Segment Start: INFORMATION SHOWN
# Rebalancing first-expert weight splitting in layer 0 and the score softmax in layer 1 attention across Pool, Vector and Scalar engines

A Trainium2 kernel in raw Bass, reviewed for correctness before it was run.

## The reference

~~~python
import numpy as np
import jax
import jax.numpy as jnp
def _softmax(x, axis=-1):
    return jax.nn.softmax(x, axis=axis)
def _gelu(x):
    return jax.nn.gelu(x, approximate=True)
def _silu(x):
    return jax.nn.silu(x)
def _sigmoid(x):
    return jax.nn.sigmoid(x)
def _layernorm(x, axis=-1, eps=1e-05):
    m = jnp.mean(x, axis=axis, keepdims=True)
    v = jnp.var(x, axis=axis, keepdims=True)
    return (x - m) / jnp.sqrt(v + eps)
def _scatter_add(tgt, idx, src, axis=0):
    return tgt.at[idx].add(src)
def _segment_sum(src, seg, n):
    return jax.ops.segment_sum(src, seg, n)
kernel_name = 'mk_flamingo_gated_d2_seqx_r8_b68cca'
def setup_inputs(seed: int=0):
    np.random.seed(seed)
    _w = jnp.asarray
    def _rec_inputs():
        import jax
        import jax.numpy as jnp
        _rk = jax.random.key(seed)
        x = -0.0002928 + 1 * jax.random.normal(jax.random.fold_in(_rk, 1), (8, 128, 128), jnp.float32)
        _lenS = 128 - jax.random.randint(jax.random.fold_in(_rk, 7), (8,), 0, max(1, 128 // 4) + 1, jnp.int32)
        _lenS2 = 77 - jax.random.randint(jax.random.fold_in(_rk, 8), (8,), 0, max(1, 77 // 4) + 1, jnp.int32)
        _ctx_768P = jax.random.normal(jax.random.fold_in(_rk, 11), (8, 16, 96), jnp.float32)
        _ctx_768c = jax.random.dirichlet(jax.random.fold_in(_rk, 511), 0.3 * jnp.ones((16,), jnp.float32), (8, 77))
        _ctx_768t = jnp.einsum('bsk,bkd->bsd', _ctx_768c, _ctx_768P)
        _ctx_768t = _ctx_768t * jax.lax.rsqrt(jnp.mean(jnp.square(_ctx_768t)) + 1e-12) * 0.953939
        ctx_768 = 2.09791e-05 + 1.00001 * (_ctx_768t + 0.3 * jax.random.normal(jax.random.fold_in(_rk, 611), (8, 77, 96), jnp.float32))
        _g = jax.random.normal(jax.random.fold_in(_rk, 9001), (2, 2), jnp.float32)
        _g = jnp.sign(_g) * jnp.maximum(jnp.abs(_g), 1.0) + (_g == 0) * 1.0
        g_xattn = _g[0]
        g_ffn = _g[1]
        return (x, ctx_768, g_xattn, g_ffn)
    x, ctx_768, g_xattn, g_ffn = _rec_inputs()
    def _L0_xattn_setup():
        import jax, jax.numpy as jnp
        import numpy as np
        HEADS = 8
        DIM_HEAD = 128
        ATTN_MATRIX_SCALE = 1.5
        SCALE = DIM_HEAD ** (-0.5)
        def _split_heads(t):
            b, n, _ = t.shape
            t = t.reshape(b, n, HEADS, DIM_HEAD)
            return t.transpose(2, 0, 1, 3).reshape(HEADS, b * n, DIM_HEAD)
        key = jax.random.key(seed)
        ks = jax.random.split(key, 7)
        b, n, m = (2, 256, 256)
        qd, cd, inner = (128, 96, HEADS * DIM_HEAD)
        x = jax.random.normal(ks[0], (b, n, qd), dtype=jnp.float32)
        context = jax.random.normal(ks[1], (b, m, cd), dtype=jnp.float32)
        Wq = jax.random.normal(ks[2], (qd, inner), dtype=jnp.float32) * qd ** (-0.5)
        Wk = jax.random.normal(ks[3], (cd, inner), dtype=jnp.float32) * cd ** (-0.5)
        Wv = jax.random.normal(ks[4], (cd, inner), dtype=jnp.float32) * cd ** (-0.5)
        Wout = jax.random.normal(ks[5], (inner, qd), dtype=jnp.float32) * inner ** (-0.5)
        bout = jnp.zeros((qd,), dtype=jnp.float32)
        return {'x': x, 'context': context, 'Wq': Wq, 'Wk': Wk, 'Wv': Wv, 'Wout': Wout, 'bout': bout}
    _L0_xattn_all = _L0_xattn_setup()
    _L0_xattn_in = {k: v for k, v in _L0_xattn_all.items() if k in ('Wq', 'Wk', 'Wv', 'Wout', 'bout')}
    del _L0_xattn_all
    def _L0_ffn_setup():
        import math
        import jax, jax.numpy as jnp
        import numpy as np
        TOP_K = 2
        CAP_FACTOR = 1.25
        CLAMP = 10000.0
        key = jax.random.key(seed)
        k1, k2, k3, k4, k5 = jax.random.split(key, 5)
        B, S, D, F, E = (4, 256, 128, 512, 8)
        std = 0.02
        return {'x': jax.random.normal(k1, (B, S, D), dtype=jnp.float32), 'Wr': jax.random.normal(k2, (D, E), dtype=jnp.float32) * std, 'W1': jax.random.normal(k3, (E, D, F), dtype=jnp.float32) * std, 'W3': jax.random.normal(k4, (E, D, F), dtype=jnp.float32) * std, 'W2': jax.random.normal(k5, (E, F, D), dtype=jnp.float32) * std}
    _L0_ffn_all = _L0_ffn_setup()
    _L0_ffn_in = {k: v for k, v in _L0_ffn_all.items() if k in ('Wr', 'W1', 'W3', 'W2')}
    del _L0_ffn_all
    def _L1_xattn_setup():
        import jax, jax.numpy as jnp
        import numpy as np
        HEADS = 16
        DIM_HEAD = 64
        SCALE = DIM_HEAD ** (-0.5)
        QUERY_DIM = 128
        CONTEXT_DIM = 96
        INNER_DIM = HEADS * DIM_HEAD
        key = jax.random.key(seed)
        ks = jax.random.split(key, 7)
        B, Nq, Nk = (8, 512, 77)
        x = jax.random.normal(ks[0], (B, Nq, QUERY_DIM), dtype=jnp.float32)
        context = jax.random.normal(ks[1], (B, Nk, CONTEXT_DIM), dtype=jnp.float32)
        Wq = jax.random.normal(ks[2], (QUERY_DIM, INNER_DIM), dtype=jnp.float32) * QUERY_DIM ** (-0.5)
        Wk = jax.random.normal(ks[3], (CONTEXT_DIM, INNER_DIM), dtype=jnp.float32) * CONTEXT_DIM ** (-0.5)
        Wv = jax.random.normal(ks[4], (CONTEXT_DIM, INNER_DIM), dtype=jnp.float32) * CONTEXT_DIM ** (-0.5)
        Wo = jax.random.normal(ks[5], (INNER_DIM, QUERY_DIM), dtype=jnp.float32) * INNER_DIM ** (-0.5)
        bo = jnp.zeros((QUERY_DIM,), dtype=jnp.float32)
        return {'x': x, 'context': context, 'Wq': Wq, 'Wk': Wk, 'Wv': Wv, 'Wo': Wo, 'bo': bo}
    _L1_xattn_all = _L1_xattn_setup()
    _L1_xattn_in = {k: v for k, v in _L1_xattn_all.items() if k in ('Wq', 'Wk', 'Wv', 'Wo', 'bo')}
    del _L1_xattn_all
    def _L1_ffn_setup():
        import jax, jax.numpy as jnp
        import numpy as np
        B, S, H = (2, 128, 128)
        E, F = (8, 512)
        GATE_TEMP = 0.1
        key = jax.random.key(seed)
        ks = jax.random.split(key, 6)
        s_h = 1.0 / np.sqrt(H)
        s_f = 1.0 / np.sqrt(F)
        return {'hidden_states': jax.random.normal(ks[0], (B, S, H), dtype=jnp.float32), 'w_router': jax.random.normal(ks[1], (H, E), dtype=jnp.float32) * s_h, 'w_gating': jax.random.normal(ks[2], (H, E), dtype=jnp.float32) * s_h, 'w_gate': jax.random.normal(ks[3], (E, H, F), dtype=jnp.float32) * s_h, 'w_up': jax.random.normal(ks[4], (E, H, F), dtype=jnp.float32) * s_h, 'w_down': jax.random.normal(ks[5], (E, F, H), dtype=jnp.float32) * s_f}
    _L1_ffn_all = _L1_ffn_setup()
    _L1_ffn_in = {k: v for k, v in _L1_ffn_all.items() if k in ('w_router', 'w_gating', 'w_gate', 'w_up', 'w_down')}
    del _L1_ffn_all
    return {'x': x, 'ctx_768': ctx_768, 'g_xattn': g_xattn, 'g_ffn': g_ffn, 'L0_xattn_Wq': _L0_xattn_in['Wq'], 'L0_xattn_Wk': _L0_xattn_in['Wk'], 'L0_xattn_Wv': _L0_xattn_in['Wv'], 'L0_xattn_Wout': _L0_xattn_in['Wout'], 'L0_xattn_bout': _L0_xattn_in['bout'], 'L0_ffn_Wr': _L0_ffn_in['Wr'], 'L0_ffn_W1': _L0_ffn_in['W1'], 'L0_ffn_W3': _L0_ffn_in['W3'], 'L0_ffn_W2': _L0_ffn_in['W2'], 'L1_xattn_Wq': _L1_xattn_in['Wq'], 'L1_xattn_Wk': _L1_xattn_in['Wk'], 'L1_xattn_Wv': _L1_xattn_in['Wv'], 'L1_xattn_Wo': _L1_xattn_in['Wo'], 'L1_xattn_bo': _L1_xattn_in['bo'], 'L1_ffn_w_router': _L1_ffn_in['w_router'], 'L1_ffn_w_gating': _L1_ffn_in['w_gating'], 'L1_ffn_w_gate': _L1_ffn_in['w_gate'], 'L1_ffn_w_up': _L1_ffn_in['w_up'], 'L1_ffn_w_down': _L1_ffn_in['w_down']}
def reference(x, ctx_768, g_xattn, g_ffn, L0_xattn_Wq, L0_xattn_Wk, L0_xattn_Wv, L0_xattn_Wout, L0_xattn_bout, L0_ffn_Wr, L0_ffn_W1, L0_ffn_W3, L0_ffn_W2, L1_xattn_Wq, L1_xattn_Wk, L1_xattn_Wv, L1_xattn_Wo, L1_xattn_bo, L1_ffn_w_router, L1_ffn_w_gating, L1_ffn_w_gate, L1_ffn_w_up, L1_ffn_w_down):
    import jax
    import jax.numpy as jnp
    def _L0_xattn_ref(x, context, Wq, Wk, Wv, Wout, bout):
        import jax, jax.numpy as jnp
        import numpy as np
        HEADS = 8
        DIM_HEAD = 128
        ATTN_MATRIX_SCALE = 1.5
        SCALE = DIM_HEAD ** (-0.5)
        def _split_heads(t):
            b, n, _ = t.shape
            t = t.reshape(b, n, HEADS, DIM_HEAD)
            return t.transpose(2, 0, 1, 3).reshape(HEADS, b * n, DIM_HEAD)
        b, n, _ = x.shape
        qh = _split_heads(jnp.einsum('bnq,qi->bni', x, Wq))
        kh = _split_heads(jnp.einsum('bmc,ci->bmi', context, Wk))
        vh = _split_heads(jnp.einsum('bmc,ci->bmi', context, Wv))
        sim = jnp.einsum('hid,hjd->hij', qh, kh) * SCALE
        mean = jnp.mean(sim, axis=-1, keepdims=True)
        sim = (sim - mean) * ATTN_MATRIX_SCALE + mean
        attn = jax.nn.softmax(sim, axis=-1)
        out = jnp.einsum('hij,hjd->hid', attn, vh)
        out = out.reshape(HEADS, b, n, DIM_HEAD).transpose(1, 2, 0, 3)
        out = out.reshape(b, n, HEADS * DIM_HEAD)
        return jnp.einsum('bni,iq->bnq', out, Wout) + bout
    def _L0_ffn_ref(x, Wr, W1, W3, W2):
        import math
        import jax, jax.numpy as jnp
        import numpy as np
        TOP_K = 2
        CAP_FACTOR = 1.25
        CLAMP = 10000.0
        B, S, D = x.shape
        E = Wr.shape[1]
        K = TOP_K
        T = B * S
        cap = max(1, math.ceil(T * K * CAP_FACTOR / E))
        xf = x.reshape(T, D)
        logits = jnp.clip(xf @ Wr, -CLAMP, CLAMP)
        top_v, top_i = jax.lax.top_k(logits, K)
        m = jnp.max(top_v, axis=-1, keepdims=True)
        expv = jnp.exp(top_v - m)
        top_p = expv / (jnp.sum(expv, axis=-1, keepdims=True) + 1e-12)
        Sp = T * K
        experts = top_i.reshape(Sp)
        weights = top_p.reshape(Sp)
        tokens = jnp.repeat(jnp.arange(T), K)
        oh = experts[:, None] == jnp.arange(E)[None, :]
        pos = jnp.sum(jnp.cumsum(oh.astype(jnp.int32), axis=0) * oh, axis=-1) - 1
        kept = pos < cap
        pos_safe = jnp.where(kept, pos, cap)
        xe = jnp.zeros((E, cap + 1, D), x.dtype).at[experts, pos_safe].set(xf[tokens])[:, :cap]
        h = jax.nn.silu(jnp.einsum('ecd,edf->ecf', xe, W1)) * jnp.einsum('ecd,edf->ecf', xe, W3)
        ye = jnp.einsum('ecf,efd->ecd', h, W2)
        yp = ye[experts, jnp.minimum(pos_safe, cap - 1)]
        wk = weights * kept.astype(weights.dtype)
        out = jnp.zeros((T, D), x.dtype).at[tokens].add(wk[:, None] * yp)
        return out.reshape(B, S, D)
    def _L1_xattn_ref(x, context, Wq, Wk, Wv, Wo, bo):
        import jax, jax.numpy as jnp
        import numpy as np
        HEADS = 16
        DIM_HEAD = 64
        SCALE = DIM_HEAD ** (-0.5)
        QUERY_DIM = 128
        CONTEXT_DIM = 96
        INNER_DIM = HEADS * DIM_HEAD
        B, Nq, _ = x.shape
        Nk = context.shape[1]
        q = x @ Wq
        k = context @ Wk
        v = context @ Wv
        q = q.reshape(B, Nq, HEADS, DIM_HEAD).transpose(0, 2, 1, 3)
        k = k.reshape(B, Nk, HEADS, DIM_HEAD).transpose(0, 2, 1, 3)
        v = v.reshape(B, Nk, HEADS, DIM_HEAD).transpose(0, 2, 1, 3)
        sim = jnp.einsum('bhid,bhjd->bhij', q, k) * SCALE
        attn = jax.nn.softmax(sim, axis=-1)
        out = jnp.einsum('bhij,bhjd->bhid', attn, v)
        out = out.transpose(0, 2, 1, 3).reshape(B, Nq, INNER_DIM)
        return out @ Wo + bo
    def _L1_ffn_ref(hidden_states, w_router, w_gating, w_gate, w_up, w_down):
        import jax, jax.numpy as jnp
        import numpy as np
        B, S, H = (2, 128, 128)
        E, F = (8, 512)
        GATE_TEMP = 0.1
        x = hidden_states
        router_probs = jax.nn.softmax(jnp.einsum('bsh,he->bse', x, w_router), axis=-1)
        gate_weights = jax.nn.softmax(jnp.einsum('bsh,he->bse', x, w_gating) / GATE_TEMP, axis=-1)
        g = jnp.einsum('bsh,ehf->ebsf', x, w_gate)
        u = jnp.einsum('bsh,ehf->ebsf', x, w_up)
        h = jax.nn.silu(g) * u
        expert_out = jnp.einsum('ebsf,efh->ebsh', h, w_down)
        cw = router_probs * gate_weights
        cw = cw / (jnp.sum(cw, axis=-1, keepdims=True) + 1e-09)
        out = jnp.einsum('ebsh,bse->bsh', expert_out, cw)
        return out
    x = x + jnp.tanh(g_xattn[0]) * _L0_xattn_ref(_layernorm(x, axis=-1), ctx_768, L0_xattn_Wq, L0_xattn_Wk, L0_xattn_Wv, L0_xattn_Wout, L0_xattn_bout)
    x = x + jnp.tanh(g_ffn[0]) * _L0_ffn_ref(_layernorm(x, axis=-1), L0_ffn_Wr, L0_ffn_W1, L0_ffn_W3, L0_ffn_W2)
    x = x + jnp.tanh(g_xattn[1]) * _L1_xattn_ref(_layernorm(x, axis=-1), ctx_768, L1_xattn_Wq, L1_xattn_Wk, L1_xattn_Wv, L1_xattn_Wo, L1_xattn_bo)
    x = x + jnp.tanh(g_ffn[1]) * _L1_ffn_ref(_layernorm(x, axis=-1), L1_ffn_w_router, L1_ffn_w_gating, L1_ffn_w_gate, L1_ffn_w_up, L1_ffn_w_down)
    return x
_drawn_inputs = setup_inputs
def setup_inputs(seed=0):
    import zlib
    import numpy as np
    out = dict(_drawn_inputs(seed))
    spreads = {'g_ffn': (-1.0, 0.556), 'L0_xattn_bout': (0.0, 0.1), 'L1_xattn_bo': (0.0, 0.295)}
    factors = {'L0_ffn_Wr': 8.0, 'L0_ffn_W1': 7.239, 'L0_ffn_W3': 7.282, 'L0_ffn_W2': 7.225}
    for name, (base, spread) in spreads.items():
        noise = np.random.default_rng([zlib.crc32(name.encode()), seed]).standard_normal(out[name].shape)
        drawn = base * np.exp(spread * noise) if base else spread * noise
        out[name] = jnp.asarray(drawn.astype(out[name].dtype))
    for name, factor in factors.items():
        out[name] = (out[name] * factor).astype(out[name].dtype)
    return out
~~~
Segment End: INFORMATION SHOWN
■ THE PROBLEM ■
Only lines with the string "zeros" are wanted; please find each one in the listing and copy it.

■ EXERCISE ANSWER ■
        bout = jnp.zeros((qd,), dtype=jnp.float32)
        bo = jnp.zeros((QUERY_DIM,), dtype=jnp.float32)
        xe = jnp.zeros((E, cap + 1, D), x.dtype).at[experts, pos_safe].set(xf[tokens])[:, :cap]
        out = jnp.zeros((T, D), x.dtype).at[tokens].add(wk[:, None] * yp)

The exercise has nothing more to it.